Goodbye England’s rose
May you ever grow in our hearts
You were the grace that placed itself where lives were torn apart…
Few who watched Diana’s funeral can now forget Elton John’s sad tribute to the woman, he, loved and sorrowed for, at her end in that shocking, still-debated death in a Paris road tunnel. We remember the faces of the young princes, a small Harry, a silent, frozen Will, walking beside his father and uncle, behind his other’s cortege.
This was not the way it was meant to end for Diana, Princess of Wales. But the events of 25 years ago may spark momentous changes in a sector that appears to have adopted the old divine rights of kings for its own ends, public broadcasting.

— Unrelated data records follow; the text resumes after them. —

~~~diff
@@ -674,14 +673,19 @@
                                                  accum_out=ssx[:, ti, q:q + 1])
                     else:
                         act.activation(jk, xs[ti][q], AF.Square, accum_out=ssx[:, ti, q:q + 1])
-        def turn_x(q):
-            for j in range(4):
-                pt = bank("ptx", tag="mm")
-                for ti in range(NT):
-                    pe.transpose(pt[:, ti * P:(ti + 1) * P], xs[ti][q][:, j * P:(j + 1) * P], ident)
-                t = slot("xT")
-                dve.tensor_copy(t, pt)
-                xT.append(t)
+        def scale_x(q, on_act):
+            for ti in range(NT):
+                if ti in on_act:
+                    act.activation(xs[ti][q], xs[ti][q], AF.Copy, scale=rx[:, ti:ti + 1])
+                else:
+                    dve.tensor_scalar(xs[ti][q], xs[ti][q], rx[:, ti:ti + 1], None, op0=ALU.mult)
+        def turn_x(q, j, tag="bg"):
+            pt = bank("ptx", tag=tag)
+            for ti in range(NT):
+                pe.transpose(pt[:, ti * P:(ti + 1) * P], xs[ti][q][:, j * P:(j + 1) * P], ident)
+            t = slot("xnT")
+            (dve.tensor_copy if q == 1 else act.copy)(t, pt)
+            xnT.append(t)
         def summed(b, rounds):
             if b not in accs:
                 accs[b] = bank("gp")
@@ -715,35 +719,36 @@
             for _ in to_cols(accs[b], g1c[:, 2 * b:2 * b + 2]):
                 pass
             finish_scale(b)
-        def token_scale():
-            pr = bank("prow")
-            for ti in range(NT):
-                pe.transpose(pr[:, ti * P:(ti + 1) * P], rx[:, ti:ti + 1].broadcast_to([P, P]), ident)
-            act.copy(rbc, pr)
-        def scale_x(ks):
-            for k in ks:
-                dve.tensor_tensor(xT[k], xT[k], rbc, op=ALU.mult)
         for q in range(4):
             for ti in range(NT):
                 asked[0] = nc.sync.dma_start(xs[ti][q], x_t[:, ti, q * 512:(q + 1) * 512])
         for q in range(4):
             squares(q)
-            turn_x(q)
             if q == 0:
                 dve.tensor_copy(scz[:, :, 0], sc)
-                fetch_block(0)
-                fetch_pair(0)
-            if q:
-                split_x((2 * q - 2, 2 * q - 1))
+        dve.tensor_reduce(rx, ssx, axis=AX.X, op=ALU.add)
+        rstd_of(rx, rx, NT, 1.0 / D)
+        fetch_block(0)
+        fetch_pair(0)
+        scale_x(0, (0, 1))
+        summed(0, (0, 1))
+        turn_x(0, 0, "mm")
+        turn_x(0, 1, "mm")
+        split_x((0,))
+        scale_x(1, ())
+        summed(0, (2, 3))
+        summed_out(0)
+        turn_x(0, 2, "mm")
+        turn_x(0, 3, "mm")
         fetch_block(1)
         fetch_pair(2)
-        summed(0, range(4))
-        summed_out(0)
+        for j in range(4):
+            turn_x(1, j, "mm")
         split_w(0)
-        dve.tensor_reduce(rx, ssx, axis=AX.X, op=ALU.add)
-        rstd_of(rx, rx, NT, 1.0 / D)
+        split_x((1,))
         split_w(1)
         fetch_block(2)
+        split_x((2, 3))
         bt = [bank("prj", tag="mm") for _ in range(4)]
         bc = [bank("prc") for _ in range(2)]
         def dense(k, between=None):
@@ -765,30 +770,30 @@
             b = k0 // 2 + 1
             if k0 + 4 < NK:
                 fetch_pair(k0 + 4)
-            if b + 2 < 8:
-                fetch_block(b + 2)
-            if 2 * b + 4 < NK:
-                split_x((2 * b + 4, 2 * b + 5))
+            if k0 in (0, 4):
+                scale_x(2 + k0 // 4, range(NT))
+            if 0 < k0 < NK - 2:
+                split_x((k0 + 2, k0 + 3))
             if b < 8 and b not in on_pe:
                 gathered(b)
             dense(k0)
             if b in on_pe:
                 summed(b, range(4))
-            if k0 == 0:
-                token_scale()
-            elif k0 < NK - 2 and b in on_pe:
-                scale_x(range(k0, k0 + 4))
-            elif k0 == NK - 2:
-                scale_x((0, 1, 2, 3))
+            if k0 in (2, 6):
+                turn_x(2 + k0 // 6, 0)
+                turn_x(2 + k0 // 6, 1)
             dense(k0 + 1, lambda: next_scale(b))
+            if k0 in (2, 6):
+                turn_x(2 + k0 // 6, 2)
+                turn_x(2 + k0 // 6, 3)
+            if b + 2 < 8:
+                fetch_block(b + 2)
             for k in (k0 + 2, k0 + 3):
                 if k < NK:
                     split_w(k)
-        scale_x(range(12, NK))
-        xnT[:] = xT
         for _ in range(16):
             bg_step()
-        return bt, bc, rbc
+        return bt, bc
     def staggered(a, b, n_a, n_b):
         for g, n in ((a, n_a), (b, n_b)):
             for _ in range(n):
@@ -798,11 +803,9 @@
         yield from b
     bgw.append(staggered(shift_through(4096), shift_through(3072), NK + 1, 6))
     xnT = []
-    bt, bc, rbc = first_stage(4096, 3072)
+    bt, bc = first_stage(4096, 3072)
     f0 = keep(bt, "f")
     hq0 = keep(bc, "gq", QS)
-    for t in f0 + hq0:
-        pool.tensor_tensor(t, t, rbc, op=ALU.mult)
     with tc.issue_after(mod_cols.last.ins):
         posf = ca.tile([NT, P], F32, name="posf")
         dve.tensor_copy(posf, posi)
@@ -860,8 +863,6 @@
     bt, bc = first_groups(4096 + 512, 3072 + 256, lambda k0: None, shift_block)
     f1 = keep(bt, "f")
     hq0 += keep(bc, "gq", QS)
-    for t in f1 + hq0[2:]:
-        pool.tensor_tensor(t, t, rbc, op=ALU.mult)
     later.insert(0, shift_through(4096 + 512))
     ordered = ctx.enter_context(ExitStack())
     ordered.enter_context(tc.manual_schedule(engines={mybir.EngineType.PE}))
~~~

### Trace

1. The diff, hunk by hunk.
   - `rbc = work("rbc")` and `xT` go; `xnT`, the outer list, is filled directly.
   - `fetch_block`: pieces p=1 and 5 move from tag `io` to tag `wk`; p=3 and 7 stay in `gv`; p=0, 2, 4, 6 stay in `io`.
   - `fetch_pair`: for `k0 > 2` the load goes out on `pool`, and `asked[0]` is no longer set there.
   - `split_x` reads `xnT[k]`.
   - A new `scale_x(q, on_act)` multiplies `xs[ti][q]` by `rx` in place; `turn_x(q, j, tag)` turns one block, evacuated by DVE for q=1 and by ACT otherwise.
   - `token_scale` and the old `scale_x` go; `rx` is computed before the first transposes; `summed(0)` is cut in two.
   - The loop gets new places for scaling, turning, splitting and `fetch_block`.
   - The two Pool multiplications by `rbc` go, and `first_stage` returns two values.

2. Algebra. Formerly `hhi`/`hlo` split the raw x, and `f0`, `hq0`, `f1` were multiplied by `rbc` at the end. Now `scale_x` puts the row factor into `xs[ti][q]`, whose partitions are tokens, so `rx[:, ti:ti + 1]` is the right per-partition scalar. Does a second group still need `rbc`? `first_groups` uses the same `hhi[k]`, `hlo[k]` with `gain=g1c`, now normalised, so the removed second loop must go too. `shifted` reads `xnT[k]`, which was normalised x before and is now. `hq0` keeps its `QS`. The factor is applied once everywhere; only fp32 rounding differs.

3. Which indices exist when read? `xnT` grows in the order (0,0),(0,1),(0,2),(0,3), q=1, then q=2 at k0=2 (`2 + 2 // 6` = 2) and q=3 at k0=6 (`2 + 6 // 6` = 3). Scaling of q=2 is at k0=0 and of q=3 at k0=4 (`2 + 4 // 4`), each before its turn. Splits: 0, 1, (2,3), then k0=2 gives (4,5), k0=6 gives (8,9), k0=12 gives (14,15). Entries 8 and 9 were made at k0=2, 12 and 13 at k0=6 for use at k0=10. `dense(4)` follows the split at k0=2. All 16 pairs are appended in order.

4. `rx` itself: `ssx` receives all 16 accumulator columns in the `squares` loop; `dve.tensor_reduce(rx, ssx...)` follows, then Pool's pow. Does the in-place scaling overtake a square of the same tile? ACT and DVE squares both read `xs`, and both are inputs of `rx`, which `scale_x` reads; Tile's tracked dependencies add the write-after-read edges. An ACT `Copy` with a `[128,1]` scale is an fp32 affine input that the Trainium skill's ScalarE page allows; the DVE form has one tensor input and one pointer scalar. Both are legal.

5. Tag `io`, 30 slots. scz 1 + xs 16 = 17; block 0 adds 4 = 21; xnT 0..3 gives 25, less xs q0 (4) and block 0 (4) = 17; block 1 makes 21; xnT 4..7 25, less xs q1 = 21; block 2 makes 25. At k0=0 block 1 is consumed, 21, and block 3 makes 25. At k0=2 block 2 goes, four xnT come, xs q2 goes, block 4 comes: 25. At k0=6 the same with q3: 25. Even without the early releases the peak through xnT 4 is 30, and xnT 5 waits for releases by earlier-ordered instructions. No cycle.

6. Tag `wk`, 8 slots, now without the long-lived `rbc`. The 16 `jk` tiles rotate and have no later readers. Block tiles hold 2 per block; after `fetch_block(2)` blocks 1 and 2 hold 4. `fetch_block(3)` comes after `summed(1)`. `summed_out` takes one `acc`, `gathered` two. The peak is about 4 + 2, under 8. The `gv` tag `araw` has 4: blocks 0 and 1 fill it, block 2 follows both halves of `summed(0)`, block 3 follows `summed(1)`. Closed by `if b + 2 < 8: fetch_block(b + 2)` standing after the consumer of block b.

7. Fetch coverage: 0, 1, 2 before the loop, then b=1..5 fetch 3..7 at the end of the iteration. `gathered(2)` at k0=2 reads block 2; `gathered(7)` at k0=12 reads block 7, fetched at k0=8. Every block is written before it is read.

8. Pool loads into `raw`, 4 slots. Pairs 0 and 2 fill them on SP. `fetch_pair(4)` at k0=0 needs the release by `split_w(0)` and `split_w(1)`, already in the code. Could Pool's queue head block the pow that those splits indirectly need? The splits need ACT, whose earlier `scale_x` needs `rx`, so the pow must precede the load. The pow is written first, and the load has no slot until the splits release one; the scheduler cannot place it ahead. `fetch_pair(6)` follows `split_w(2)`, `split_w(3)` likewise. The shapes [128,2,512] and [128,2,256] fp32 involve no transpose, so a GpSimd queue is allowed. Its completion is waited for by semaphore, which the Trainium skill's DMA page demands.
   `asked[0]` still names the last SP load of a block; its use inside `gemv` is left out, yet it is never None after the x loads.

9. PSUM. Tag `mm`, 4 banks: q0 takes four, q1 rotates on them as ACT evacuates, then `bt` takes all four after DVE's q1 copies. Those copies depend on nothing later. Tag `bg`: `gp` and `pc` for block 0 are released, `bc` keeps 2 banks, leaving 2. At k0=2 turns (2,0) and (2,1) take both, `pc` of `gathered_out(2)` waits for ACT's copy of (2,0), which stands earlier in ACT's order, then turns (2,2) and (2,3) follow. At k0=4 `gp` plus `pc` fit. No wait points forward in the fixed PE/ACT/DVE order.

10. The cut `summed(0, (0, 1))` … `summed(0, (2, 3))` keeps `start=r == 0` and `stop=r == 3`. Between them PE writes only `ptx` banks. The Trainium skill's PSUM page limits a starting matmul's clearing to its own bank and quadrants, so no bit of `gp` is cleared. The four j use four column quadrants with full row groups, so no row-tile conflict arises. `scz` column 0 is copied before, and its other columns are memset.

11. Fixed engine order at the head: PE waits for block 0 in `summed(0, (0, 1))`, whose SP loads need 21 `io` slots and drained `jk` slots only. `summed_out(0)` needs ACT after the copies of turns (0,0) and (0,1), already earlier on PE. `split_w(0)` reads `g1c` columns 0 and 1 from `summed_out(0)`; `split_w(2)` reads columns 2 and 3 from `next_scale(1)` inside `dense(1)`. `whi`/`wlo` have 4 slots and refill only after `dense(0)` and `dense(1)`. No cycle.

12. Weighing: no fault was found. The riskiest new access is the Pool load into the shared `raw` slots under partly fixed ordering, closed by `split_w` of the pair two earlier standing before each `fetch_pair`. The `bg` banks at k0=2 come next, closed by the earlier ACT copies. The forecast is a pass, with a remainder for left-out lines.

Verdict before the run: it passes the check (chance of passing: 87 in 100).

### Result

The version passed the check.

Martin Bashir, the BBC journalist who started a frightened, suspicious woman on a path that would lead to her death, has been found to have been guilty of deceitful behaviour, and his employer, the BBC, of falling short of the “high standards of integrity and transparency which are its hallmark.”
The BBC, which protected Bashir, re-hiring him as a religion reporter, has now – finally – apologised in the wake of the report by retired senior judge John Dyson; a mean spirited, self-serving apology that sounds as if made, by the Beeb’s current boss, through gritted teeth, “While the BBC cannot turn back the clock after a quarter of a century, we can make a full and unconditional apology. The BBC offers that today.”
Bashir acknowledged that the faking of false documents (reported to the BBC by the graphic artist who was given the job, only to be ignored,) admitting, “It was a stupid thing to do”. Stupid, yes, but ultimately, it took a woman’s life.
And it was more than stupidity on the part of BBC bosses, it was lack of transparency, sheer venality and lack of probity that kept the story under wraps for nearly half a century.
The Diana story is not the BBC’s only major scandal. We have learnt in recent years how top brass protected one of its major personalities, paedophile — possibly necrophile — Jimmy Saville from investigation by its own reporters and continue to protect his memory after his death.
The BBC is taxpayer-funded, as is Our ABC. How many ABC reporters have ‘gotten away’ with similar ‘mistakes’ perpetrating a snide smear campaign that just goes far enough to destroy their victim’s life forever?
The matter of Christian Porter is before the courts, but even a High Court ruling unambiguously in favour of George Pell has been unable to salvage his reputation from years of ABC mauling. And while dead people can’t sue, the ABC is at a centre of a storm at the moment over its lurid allegations about former New South Wales premier Neville Wran and the Luna Park ghost train fire in the seventies; allegations strongly contested by figures such a journalist turned premier Bob Carr and former Wran adviser — and Sydney Morning Herald editor — Milton Cockburn
ABC journalists consider themselves protected species but should they be? If a public servant in say, the Department of Health, was to slander, without proof, a colleague or member of the public, retribution would be swift, possibly leading to dismissal, if human tragedy subsequently occurred.
In London, Home Secretary Priti Patel has called for a review of the BBC’s charter, saying it has been ‘compromised’ and that next year’s review will be ‘a very, very significant moment’ for the UK’s national broadcaster. Should the BEEB become a subscription model – many taxpayers might agree.
The ABC’s charter should equally be scrutinised by parliament, as to whether it fulfils its obligations to Australians under its charter rules. If it is found wanting, it is up to the government to take the necessary action. Australians expect and deserve nothing less.
Polling commissioned by the Menzies Research Centre and released earlier this week shows how increasingly irrelevant the ABC is becoming to Australians.
It would be ironic if the death of “the People’s Princess” led to the dethroning of the poobahs of public broadcasting — or, at the least, their appalling inclination to regard us as a witless peasantry.